Once the line containing "- Place blocks: ranks, PSUM" has been written out, stop; until then, restate each line of the entries below word for word from the first.

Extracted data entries
☆ ☆ ☆

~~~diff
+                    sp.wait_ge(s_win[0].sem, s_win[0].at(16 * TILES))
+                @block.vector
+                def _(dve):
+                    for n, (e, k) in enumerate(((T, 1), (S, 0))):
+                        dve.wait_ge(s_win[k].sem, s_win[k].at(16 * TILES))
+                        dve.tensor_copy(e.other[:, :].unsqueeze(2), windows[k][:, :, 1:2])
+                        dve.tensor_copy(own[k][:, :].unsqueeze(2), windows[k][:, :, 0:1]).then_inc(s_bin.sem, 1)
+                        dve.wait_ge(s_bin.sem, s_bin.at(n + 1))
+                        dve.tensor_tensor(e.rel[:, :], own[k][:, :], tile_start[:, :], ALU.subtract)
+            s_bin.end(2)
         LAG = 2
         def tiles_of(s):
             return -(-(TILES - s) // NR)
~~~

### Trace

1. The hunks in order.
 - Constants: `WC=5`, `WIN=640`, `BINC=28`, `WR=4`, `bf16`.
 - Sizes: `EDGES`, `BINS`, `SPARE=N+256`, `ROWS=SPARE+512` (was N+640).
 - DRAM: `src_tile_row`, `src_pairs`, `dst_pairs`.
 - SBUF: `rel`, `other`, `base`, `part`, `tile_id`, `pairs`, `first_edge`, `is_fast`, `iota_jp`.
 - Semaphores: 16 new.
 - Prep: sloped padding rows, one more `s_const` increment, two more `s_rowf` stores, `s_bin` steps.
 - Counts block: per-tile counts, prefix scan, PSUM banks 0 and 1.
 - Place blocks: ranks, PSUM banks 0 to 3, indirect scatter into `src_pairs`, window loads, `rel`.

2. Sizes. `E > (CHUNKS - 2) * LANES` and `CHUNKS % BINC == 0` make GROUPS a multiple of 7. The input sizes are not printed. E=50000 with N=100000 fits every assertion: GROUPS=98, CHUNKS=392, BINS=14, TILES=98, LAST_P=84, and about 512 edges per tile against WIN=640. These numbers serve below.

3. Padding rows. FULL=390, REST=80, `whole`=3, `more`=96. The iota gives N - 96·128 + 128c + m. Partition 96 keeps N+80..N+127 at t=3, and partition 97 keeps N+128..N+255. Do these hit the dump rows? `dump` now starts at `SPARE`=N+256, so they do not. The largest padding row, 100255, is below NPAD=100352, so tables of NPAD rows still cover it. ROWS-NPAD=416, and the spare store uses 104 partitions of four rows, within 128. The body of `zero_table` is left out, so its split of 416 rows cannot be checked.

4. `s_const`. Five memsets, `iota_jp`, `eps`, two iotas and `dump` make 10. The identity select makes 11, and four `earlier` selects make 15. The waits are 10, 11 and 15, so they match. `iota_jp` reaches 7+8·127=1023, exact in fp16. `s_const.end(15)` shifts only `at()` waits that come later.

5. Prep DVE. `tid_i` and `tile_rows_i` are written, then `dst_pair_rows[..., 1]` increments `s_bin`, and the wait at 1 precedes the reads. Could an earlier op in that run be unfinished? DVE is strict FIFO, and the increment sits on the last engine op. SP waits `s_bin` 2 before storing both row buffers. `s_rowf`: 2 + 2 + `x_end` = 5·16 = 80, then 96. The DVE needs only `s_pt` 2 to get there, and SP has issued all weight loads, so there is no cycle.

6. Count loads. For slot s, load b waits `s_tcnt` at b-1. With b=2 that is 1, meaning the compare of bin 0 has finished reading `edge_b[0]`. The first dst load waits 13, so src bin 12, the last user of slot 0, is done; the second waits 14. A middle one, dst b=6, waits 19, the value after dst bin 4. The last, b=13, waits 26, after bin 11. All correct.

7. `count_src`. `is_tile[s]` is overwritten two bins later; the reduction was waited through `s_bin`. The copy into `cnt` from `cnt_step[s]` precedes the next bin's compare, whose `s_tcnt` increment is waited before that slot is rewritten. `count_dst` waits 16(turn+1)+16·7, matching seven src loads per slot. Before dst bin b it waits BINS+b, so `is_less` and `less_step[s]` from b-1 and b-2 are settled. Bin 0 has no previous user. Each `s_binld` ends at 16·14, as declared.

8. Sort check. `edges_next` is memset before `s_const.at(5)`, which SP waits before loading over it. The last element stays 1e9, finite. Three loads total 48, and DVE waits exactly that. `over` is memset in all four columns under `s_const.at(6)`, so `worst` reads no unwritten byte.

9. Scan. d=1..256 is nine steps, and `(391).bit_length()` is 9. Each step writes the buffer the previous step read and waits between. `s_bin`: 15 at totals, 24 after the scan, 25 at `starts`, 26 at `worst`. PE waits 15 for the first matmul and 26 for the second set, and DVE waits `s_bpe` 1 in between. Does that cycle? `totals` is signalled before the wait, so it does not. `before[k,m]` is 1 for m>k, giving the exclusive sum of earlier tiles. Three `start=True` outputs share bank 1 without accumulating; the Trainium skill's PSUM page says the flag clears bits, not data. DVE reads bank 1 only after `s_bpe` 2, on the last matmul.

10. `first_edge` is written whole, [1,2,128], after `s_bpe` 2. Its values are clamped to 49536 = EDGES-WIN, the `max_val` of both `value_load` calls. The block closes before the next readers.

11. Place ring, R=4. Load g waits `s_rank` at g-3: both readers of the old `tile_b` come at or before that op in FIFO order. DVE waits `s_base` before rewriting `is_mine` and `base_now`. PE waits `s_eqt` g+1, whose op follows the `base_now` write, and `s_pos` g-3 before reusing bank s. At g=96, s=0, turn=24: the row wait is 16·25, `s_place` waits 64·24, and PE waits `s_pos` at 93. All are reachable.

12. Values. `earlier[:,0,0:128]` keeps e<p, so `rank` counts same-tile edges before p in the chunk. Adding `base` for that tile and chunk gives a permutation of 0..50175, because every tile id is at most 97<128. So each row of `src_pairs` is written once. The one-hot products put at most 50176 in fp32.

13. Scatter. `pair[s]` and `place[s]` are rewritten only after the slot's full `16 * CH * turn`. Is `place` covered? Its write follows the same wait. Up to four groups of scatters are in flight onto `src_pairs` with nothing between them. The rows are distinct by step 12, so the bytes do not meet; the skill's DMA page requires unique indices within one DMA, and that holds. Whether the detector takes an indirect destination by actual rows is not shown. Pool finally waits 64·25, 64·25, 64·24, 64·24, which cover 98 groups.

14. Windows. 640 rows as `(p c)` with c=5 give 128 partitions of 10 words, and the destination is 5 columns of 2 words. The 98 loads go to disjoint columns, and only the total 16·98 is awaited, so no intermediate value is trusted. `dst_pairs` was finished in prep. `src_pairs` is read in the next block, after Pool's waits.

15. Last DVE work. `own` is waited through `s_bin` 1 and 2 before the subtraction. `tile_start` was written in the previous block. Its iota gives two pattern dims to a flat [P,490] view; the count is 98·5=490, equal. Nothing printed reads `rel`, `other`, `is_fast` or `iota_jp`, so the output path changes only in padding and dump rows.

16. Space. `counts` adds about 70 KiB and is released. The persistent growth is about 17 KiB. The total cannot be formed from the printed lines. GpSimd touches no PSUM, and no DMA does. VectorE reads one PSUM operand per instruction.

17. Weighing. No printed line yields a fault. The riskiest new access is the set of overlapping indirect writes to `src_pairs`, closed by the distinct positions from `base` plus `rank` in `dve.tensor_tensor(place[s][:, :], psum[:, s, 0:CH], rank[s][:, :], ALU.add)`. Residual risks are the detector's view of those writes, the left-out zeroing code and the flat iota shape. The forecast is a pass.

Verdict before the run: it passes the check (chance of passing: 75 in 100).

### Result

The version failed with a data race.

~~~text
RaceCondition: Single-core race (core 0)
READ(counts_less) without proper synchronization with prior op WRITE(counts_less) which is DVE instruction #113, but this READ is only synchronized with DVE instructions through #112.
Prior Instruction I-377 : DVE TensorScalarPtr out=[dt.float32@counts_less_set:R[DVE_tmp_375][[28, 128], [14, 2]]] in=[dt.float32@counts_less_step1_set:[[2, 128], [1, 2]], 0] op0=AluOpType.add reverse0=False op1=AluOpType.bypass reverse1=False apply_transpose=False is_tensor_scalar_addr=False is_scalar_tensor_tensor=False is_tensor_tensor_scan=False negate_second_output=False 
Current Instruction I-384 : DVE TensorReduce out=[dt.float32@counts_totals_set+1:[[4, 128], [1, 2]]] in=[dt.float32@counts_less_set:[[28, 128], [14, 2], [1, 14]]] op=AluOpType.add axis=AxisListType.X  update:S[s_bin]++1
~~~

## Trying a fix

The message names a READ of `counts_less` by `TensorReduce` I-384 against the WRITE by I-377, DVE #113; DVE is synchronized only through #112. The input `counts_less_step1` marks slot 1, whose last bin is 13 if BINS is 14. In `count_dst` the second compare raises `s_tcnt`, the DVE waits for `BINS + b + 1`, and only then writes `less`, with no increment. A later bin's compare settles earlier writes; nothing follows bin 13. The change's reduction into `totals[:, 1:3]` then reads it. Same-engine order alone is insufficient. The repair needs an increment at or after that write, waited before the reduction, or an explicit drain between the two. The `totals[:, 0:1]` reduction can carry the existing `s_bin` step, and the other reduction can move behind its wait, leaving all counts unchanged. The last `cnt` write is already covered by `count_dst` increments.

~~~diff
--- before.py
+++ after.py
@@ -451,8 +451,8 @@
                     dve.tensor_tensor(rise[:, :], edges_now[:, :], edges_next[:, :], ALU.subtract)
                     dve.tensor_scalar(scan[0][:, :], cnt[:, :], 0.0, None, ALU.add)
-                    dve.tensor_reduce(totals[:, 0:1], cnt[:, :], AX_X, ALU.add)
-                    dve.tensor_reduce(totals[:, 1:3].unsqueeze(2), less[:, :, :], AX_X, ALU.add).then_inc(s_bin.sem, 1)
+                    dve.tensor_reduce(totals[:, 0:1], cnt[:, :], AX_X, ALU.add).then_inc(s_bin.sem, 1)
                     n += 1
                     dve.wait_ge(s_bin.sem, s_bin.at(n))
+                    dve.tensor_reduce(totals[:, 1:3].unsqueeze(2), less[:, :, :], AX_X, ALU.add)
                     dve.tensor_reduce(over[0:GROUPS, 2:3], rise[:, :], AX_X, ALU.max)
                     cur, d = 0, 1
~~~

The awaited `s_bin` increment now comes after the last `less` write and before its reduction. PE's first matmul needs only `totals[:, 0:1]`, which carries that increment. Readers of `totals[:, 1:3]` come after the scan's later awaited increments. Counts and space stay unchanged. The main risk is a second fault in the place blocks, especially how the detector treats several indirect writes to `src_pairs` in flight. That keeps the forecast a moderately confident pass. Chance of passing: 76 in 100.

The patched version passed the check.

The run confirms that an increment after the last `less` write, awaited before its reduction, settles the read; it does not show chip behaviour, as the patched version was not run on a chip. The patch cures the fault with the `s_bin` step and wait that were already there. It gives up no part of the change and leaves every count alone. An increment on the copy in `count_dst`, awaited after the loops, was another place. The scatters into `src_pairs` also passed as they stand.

☆ ☆ ☆

● **Finished exercise**
~~~diff
+                    sp.wait_ge(s_win[0].sem, s_win[0].at(16 * TILES))
+                @block.vector
+                def _(dve):
+                    for n, (e, k) in enumerate(((T, 1), (S, 0))):
+                        dve.wait_ge(s_win[k].sem, s_win[k].at(16 * TILES))
+                        dve.tensor_copy(e.other[:, :].unsqueeze(2), windows[k][:, :, 1:2])
+                        dve.tensor_copy(own[k][:, :].unsqueeze(2), windows[k][:, :, 0:1]).then_inc(s_bin.sem, 1)
+                        dve.wait_ge(s_bin.sem, s_bin.at(n + 1))
+                        dve.tensor_tensor(e.rel[:, :], own[k][:, :], tile_start[:, :], ALU.subtract)
+            s_bin.end(2)
         LAG = 2
         def tiles_of(s):
             return -(-(TILES - s) // NR)
~~~

### Trace

1. The hunks in order.
 - Constants: `WC=5`, `WIN=640`, `BINC=28`, `WR=4`, `bf16`.
 - Sizes: `EDGES`, `BINS`, `SPARE=N+256`, `ROWS=SPARE+512` (was N+640).
 - DRAM: `src_tile_row`, `src_pairs`, `dst_pairs`.
 - SBUF: `rel`, `other`, `base`, `part`, `tile_id`, `pairs`, `first_edge`, `is_fast`, `iota_jp`.
 - Semaphores: 16 new.
 - Prep: sloped padding rows, one more `s_const` increment, two more `s_rowf` stores, `s_bin` steps.
 - Counts block: per-tile counts, prefix scan, PSUM banks 0 and 1.
 - Place blocks: ranks, PSUM banks 0 to 3, indirect scatter into `src_pairs`, window loads, `rel`.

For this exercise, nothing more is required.